I'm not sure what's meant by "As you teach, you learn". It can mean "While you teach, you also learn" or "In the manner in (or by the method by) which you teach, you also learn". The two answers below seem to assume the former. –  msh210 May 15 at 6:29

2 Answers 2

Having conducted a number of searches online (in both Hebrew and English), I've come to the conclusion that this quote is likely a paraphrase of something, and not a straight translation of anything. My suspicion is that it refers to Midrash Tehillim 119:99. The quote in Tehillim (Psalms) to which the midrash refers reads as follows:

מכל מלמדי השכלתי כי עדותיך שיחה לי

Depending on your understanding of the context, that could mean something like,

I have gained more insight than all my teachers, for Your decrees are my study (JPS)

Or,

From all my teachers I grew wise, for Your testimonies are a conversation for me (Artscroll)

That second interpretation is the one adopted by Midrash Tehillim, which reads as follows:

מכל מלמדי השכלתי. מהו מכל מלמדי, צריך אדם שיהיו לו חברים ותלמידים בתורה שאם שכח דבר אחד שואל לחבריו ומזכירים אותו. וכן הוא אומר טובים שנים מן האחד. וגם אם ישכבו שנים וחם להם. כי אם יפלו האחד יקים את חברו. לכך נאמר מכל מלמדי השכלתי

My translation:

"From all my teachers I grew wise". Why, "from all my teachers"? Because one needs to have friends and students in Torah, so that if he forgets something he can ask one of his friends [or one of his students] and they can remind him. This is why it says, "Two are better than one" (Qohelet 4:9). "And if two lie together they will be warm" (Qohelet 4:11). "Since if one falls his friend will lift him up" (Qohelet 4:10). Thus it says, "from all my teachers I grew wise".

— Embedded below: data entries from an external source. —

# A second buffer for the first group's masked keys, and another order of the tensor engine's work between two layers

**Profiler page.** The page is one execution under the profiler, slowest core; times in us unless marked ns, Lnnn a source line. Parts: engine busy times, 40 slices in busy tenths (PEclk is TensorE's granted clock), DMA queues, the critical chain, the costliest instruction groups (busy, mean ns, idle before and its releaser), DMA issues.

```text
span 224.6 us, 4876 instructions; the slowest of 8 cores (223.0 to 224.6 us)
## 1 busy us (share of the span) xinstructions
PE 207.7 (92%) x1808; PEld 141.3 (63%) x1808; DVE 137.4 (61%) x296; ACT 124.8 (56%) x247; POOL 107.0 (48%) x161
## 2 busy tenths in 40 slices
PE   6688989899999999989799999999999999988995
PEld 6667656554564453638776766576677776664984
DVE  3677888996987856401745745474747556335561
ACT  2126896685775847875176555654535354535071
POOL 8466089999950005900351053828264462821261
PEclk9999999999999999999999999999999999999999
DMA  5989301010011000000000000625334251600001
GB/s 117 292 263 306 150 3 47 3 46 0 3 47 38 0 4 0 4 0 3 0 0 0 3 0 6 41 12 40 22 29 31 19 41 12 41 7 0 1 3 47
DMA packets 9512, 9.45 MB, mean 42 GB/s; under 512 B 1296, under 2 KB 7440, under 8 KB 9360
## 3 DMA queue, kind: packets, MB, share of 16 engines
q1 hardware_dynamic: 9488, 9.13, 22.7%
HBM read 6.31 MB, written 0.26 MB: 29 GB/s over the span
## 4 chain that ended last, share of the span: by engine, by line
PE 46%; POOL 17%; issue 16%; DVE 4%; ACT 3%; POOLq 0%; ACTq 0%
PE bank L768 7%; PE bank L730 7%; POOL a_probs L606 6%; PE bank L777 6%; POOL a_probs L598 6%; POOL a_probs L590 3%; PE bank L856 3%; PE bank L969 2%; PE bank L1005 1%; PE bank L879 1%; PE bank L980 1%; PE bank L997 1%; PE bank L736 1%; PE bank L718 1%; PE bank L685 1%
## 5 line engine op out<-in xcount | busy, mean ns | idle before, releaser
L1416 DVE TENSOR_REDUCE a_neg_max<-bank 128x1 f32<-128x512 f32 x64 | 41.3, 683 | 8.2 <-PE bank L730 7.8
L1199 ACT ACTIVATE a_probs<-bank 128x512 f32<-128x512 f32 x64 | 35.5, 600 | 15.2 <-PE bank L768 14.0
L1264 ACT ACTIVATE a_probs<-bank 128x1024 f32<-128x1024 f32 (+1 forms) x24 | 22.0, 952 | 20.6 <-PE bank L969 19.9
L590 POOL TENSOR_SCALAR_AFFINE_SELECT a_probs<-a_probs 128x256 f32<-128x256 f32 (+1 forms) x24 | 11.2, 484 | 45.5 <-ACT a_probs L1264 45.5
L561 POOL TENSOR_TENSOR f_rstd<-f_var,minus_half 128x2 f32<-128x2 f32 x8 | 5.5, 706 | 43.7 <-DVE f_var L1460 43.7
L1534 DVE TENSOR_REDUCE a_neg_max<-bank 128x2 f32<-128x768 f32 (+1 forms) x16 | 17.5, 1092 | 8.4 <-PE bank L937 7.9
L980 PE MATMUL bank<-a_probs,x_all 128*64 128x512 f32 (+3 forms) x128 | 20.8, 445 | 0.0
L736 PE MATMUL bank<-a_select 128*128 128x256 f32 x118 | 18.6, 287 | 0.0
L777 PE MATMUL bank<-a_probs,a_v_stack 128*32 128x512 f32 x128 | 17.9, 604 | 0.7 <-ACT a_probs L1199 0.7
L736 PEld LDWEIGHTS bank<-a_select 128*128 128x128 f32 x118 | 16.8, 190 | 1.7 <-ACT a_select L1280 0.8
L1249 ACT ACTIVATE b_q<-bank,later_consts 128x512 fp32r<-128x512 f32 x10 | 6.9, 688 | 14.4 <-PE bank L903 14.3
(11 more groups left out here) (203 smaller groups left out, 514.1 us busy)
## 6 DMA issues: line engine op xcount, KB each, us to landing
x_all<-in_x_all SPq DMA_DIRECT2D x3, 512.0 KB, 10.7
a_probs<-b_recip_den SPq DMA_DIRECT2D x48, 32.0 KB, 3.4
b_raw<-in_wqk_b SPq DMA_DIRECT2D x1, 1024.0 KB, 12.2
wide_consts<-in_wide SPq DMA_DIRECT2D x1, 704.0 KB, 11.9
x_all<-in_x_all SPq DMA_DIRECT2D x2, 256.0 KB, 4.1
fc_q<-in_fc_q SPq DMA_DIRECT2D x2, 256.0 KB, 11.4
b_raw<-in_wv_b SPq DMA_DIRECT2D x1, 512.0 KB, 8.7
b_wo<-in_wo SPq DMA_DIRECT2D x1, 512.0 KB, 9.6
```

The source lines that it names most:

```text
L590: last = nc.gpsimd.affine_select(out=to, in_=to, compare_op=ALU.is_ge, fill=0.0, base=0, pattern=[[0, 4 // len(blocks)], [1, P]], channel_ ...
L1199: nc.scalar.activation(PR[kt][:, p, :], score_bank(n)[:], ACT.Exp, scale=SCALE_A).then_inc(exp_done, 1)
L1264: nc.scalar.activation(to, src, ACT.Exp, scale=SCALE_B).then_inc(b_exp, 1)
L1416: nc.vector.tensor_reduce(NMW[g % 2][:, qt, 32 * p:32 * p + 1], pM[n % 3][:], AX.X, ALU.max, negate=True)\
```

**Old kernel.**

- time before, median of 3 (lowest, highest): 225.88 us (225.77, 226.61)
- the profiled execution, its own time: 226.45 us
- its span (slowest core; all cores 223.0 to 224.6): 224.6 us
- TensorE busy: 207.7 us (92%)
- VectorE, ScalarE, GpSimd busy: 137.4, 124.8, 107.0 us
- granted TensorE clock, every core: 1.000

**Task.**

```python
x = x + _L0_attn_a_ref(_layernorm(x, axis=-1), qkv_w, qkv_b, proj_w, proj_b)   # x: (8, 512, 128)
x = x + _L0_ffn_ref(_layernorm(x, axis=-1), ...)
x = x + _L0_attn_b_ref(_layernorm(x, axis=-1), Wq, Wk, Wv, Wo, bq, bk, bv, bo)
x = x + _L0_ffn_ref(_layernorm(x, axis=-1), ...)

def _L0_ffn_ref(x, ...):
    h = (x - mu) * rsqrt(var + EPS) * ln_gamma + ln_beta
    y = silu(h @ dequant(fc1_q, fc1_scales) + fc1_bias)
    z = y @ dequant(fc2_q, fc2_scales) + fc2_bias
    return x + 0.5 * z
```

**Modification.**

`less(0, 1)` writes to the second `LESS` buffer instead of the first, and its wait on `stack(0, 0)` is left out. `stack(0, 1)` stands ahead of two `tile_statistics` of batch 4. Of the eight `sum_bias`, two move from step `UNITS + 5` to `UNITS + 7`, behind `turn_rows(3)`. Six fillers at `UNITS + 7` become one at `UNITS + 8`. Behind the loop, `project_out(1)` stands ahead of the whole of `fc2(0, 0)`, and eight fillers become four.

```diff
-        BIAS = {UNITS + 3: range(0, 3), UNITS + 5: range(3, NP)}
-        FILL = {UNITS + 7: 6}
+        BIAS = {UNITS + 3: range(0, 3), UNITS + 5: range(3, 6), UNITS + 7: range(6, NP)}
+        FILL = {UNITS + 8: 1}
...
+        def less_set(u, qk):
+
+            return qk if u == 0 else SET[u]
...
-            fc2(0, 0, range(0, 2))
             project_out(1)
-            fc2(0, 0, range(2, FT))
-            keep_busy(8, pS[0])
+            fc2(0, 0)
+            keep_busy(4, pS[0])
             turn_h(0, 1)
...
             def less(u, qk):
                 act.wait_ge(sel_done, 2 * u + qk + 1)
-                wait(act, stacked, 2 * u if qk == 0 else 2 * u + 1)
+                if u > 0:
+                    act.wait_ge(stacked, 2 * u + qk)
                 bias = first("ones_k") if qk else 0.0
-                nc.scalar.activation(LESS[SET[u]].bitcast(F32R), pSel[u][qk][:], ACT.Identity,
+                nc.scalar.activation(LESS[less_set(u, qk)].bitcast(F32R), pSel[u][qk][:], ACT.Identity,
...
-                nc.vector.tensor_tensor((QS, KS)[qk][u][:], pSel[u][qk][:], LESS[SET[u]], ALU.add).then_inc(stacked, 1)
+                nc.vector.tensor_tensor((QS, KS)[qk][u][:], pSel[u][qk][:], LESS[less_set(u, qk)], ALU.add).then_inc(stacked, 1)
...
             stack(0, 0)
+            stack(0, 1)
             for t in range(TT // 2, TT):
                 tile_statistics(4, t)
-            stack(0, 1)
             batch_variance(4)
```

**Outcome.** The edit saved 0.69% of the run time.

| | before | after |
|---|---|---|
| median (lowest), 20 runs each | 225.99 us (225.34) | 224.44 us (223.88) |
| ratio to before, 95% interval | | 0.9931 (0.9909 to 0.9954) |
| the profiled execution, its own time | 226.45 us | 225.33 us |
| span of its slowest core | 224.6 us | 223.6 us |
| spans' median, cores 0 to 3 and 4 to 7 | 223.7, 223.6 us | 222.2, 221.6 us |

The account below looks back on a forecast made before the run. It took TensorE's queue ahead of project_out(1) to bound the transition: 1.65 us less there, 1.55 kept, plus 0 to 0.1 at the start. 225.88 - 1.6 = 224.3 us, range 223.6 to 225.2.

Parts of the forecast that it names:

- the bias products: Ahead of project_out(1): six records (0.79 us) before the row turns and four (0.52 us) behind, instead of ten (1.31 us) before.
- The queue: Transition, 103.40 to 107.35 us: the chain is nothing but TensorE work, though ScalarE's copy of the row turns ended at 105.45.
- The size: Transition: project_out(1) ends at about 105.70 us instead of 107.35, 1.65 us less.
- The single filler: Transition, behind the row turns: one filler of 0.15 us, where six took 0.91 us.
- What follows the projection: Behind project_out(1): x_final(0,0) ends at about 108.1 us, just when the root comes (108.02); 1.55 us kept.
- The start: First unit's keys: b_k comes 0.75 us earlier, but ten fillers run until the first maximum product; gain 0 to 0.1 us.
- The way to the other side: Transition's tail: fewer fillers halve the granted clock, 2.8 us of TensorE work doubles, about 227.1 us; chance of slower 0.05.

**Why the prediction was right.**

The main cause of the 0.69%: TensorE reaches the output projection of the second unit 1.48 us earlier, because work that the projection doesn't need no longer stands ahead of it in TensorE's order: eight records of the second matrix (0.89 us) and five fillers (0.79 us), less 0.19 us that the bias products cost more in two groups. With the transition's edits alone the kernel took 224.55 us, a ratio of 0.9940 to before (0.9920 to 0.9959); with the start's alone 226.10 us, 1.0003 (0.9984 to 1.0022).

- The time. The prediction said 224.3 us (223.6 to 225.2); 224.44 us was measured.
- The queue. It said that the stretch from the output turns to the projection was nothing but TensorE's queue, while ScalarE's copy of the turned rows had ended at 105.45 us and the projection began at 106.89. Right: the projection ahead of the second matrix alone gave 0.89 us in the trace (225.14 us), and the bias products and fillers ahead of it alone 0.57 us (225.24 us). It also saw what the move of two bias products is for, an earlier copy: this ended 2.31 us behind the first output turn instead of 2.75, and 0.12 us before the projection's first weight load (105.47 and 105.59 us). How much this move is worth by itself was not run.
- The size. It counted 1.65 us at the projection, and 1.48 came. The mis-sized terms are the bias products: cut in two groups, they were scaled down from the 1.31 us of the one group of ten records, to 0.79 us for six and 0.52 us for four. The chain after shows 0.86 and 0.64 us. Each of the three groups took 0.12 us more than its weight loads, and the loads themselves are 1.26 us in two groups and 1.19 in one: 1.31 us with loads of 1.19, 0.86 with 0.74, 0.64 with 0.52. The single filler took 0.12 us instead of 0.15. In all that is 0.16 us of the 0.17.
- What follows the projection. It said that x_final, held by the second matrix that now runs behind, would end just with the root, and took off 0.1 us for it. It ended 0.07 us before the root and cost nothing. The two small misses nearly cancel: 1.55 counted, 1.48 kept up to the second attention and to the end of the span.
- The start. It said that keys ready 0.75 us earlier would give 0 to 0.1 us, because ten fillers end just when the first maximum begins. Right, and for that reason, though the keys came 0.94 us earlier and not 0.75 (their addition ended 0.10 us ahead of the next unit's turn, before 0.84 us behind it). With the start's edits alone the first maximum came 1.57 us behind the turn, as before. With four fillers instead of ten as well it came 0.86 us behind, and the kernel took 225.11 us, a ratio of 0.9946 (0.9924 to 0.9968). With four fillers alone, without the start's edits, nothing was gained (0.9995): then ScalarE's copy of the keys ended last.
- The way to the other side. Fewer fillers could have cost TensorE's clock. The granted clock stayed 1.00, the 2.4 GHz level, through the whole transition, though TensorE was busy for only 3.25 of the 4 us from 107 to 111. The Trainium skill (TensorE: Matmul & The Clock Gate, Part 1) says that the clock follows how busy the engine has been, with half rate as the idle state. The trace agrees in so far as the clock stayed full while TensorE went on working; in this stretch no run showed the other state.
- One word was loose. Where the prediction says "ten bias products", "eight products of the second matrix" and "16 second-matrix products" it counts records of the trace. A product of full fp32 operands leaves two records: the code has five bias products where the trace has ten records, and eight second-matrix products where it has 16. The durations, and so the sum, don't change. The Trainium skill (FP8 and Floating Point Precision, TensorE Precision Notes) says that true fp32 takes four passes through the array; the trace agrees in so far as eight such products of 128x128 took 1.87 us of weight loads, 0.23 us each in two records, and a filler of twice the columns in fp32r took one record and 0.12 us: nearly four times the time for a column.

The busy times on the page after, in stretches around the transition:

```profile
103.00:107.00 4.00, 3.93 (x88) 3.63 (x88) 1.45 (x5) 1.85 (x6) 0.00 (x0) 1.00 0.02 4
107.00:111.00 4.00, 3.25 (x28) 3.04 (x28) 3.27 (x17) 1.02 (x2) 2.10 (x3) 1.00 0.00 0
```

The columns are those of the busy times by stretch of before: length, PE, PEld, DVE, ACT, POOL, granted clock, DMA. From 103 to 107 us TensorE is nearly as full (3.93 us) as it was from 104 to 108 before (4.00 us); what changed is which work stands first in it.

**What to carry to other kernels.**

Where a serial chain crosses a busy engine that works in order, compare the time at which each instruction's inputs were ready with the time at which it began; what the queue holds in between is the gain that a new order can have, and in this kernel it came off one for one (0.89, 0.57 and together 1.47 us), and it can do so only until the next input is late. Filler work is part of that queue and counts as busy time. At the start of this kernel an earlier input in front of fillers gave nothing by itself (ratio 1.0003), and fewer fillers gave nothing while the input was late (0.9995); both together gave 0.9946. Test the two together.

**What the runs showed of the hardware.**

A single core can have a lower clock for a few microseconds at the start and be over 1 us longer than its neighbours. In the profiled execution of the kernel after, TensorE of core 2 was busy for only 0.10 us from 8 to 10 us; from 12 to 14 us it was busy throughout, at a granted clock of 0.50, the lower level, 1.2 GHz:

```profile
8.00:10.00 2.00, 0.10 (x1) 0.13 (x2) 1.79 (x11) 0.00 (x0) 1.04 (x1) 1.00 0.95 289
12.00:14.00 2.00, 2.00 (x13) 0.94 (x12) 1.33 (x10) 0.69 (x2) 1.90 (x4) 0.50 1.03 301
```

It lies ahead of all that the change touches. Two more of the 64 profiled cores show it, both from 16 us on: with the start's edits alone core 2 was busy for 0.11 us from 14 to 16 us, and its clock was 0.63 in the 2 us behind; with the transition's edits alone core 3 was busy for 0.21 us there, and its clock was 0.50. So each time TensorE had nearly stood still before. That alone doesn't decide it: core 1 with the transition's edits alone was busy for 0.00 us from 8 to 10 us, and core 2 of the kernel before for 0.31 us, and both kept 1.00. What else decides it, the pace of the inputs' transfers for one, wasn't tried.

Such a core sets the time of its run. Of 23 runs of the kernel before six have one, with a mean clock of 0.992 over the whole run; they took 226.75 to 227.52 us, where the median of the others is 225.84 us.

The implication here, as per what I added in parentheses, is that one can also ask one's students and that they provide the same degree of educational assistance as do one's colleagues. This sentiment can be found in numerous other places within the rabbinic literature, including other midrashim, Masekhet Avot, Sefer Avot deRebi Natan and the Talmud. It perhaps implies that as one teaches, so one learns, but it doesn't use those words.

If you wanted to say those words in Hebrew, you might say something like, "בזמן שאדם מלמד אחרים כן הוא לומד מהם", but I will leave it to somebody with a poetic bent to come up with a better translation. It's not a phrase that I've personally seen.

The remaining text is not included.